Fig.2 Characterization of the synthesized NH2-ZIF-8 samples. (a) XRD patterns. (b-d) SEM images of NH2-ZIF-8 crystals with mean size of (b) 82 nm, (c) 133 nm and (d) 245 nm, scale bar=500 nm, (e) N2 adsorption isotherms at 77 K, (f) FTIR spectrum of ZIF-8 and NH2-ZIF-8.
Fabrication and characterization of MMCMs
Highly permeable porous substrates are critical to fabricating MMCMs, and the gutter layer on the substrates has been regarded to provide a smooth surface and avoid the penetration of the dilute solution into the pores of substrates.4,42 In this work, we employed crosslinked polydimethylsiloxane (PDMS) as the gutter layer and precoated it onto the PAN substrates via spin-coating. As shown in Fig. S3, we successfully fabricated modified substrates with a gutter layer of ~100 nm thick and the CO2 permeance is ~10000 GPU, wherein the trans-membrane resistance is negligible.
We fabricated the MMCMs through spin-coating, and the thickness of top selective layer could be controlled by adjusting the spinning speed.
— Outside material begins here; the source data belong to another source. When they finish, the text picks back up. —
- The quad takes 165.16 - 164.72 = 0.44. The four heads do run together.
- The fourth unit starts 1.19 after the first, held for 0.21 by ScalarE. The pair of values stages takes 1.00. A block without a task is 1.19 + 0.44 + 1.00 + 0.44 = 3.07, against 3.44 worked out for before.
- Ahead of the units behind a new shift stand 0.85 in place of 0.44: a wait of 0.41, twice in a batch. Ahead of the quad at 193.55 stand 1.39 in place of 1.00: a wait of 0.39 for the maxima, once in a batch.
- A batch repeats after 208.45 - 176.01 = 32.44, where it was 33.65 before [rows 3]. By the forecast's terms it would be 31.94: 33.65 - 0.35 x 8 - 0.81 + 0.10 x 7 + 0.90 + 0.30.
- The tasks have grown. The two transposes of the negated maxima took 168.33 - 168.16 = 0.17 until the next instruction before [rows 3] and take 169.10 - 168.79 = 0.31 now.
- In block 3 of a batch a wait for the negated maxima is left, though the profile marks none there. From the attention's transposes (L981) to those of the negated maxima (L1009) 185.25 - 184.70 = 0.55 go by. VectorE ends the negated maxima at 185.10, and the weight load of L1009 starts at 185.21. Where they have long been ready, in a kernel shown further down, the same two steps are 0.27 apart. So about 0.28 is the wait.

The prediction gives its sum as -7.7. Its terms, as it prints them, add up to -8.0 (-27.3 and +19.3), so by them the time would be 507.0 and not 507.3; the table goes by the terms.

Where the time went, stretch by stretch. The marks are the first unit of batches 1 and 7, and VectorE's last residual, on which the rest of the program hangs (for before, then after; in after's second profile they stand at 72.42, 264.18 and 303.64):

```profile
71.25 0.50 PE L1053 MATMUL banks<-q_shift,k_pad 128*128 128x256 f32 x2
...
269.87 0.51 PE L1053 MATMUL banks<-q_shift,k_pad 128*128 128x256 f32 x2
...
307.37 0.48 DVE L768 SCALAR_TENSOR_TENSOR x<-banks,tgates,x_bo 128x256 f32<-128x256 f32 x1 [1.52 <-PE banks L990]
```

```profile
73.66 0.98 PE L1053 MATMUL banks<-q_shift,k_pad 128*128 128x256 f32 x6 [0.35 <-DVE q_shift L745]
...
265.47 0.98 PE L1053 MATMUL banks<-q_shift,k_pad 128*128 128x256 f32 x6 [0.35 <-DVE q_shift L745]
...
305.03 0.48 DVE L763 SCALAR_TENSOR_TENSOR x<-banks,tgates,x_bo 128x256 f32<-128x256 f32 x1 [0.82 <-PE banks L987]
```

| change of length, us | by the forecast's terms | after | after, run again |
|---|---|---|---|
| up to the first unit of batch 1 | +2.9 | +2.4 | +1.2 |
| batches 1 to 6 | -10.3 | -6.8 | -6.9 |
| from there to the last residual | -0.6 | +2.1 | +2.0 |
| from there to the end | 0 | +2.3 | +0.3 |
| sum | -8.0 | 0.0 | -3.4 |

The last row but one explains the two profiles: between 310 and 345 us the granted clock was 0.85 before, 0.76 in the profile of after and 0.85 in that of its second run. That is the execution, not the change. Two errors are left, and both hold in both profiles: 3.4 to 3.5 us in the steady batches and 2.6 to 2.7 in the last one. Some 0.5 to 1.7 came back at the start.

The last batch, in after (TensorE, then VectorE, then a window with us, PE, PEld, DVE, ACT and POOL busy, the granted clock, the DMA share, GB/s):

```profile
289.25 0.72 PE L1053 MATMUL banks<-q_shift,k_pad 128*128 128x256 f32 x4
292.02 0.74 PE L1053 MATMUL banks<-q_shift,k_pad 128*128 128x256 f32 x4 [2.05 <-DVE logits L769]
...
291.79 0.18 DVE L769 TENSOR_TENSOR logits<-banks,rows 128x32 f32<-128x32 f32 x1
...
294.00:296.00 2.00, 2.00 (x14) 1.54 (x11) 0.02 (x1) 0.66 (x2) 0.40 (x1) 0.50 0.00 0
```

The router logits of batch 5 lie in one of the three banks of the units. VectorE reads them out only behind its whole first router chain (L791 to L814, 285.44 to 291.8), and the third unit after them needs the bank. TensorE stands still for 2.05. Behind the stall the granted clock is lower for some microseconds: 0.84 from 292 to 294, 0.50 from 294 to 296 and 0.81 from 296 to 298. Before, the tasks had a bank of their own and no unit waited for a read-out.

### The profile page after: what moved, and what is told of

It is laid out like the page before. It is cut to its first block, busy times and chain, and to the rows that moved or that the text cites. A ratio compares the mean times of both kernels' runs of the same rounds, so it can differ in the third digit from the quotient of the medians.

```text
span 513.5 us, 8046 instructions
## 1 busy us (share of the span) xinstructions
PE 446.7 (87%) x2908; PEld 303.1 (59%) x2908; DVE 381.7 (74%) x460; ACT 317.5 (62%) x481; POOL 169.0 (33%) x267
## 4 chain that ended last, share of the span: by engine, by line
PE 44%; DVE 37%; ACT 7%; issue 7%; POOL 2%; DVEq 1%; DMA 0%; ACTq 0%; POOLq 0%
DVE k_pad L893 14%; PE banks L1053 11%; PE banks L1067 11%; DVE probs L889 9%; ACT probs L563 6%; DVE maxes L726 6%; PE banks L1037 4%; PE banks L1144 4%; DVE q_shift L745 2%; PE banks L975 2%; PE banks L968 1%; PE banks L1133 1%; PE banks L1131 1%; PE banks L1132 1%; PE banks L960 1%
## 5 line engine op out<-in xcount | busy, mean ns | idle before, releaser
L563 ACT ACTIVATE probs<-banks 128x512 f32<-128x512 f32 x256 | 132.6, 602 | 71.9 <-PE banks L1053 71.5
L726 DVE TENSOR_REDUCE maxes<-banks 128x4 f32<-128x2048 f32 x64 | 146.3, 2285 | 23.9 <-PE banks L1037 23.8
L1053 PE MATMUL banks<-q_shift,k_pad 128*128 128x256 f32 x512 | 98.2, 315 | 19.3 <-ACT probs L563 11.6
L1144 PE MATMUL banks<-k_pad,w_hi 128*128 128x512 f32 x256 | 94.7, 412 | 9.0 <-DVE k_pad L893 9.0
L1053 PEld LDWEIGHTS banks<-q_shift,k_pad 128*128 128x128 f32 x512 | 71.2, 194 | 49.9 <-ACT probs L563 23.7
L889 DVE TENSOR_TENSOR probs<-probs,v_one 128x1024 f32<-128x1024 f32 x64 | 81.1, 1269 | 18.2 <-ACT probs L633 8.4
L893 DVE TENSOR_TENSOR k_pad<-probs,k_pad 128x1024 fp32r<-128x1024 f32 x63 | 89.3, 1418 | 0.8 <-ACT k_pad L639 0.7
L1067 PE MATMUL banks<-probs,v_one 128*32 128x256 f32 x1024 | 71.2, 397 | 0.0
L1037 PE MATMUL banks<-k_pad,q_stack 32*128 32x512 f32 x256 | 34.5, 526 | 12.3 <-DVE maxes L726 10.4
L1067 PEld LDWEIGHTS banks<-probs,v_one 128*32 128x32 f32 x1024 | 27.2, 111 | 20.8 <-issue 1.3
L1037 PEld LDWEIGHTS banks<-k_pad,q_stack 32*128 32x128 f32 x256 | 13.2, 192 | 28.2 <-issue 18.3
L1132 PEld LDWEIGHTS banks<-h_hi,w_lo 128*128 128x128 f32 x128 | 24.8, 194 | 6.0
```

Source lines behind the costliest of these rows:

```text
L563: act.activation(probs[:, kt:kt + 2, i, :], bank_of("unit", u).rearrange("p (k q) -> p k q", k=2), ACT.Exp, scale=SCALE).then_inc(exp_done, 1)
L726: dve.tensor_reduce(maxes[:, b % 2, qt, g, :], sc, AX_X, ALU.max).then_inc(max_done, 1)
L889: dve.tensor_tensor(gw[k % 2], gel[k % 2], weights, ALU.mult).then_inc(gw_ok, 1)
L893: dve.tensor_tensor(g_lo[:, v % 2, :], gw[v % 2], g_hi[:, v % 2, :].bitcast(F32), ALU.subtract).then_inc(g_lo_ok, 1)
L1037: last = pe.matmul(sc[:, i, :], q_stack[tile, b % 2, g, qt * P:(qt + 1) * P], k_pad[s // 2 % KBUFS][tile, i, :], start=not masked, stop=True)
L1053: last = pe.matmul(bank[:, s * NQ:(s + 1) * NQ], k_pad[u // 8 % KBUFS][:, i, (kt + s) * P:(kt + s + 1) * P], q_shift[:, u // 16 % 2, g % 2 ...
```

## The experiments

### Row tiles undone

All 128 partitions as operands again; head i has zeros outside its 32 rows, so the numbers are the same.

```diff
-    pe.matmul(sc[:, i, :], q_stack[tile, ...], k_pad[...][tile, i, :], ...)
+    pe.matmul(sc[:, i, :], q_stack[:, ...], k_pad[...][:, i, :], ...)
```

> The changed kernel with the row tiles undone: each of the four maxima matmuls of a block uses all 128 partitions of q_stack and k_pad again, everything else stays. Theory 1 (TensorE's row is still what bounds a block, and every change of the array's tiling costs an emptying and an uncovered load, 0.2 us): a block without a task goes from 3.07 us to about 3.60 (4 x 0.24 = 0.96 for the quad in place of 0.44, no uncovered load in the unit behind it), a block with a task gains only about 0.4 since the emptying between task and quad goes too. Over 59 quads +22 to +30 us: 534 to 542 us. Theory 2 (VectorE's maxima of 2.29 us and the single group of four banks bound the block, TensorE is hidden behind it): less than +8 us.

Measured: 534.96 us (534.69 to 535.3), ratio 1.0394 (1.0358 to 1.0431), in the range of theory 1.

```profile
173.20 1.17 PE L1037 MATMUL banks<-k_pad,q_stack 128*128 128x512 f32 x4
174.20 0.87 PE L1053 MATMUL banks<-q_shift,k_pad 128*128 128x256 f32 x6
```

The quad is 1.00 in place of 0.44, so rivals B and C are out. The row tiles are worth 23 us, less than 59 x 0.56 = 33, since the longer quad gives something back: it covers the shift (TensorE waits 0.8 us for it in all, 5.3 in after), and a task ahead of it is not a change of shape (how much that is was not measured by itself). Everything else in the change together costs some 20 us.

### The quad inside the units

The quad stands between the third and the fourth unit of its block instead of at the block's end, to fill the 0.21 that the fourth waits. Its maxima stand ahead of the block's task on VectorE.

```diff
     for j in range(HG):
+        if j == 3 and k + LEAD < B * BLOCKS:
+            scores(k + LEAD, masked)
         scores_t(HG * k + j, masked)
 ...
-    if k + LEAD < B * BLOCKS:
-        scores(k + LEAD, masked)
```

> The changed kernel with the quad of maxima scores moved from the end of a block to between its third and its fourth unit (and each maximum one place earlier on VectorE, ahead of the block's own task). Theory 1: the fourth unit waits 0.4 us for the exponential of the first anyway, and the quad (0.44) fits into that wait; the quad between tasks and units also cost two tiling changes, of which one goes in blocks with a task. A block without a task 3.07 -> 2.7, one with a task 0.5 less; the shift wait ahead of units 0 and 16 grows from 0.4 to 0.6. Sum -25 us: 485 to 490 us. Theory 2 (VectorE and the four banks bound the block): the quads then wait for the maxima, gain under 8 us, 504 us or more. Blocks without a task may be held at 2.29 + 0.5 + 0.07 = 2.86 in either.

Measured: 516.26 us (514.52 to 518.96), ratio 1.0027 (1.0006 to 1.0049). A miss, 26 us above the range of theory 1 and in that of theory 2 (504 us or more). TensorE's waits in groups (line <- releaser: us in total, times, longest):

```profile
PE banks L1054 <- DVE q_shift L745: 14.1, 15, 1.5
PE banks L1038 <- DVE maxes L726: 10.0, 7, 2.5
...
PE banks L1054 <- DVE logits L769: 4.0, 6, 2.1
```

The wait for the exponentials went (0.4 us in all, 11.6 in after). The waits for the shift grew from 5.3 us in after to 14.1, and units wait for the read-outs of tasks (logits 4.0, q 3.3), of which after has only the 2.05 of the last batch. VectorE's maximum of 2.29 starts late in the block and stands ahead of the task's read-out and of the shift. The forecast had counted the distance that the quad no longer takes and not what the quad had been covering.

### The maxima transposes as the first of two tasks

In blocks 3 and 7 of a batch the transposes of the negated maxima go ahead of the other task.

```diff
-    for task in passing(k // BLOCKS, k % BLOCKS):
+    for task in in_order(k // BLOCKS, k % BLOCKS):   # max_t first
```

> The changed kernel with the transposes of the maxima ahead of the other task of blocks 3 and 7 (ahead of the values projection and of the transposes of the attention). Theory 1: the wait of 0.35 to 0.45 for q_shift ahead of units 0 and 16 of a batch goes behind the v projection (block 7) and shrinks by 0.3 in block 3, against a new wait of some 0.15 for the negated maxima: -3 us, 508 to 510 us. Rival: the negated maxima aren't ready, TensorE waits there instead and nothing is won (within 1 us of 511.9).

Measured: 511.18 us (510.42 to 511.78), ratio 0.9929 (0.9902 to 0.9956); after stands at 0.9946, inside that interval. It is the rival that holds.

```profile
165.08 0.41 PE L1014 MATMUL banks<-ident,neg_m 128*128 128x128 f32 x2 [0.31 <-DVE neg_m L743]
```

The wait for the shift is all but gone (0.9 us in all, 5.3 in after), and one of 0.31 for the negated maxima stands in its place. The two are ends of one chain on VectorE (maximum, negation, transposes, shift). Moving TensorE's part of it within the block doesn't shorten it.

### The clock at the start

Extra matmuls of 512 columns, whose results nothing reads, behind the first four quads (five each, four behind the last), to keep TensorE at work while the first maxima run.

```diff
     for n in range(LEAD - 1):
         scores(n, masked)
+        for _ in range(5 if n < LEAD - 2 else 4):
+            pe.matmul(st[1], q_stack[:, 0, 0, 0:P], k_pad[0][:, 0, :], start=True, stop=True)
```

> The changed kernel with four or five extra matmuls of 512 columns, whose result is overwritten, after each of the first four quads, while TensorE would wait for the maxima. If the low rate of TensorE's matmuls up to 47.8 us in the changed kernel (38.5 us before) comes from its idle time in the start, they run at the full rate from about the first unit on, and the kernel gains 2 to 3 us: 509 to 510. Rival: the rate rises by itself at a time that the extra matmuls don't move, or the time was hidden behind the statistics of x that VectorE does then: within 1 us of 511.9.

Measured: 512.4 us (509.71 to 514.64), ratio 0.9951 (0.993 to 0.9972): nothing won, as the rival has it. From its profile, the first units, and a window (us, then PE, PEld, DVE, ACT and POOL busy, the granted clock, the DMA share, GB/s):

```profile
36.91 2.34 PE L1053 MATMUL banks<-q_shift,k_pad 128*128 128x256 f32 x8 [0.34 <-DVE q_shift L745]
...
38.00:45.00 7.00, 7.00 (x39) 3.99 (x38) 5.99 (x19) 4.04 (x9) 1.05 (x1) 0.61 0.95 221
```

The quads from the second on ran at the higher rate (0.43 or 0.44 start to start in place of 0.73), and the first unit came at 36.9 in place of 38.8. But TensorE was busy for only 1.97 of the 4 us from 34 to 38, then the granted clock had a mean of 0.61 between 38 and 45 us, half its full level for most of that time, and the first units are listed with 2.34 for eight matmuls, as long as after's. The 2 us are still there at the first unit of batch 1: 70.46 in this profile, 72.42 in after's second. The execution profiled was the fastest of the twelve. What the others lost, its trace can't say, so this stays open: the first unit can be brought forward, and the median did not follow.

Herein, we employed NH2-ZIF-8 nanoparticles as MOF fillers, distributed in 6FDA-DAM or bromo-functionalized polyimide (PI-Br), wherein the MMMs are denoted as MMCM-A and MMCM-B, respectively. To further reduce the thickness of the top layer, we increase the spin-coating speed and employed NH2-ZIF-8 with smaller size.
We employed SEM to observe the cross-sectional and surface morphologies of MMCMs. As shown in Fig.3a-c, the MOF-protruding structure was formed in MMCM-A. The cross-sectional images show that the selective layer is ~280 nm thick (Fig. 3a-b), and MOF crystals could protrude the polyimide matrix. The surface SEM image (Fig. 3c) shows the clear rhombic facets of NH2-ZIF-8 crystals appearing on the thin film and no defects or pinholes were generated during the membrane fabrication. The cross-sectional images of the MMCM-A with a thinner selective layer is shown in Fig 3d-e. With a MOF loading of 20 wt%, the selective layer of MMCM-A is ~150 nm thick, while NH2-ZIF-8 crystals could also nearly penetrate the whole thickness. However, it is noteworthy that lots of pinholes appearing on the surface of the film, resulting in non-selective defects which could cause a significant decrease in gas selectivity (Fig. 3f).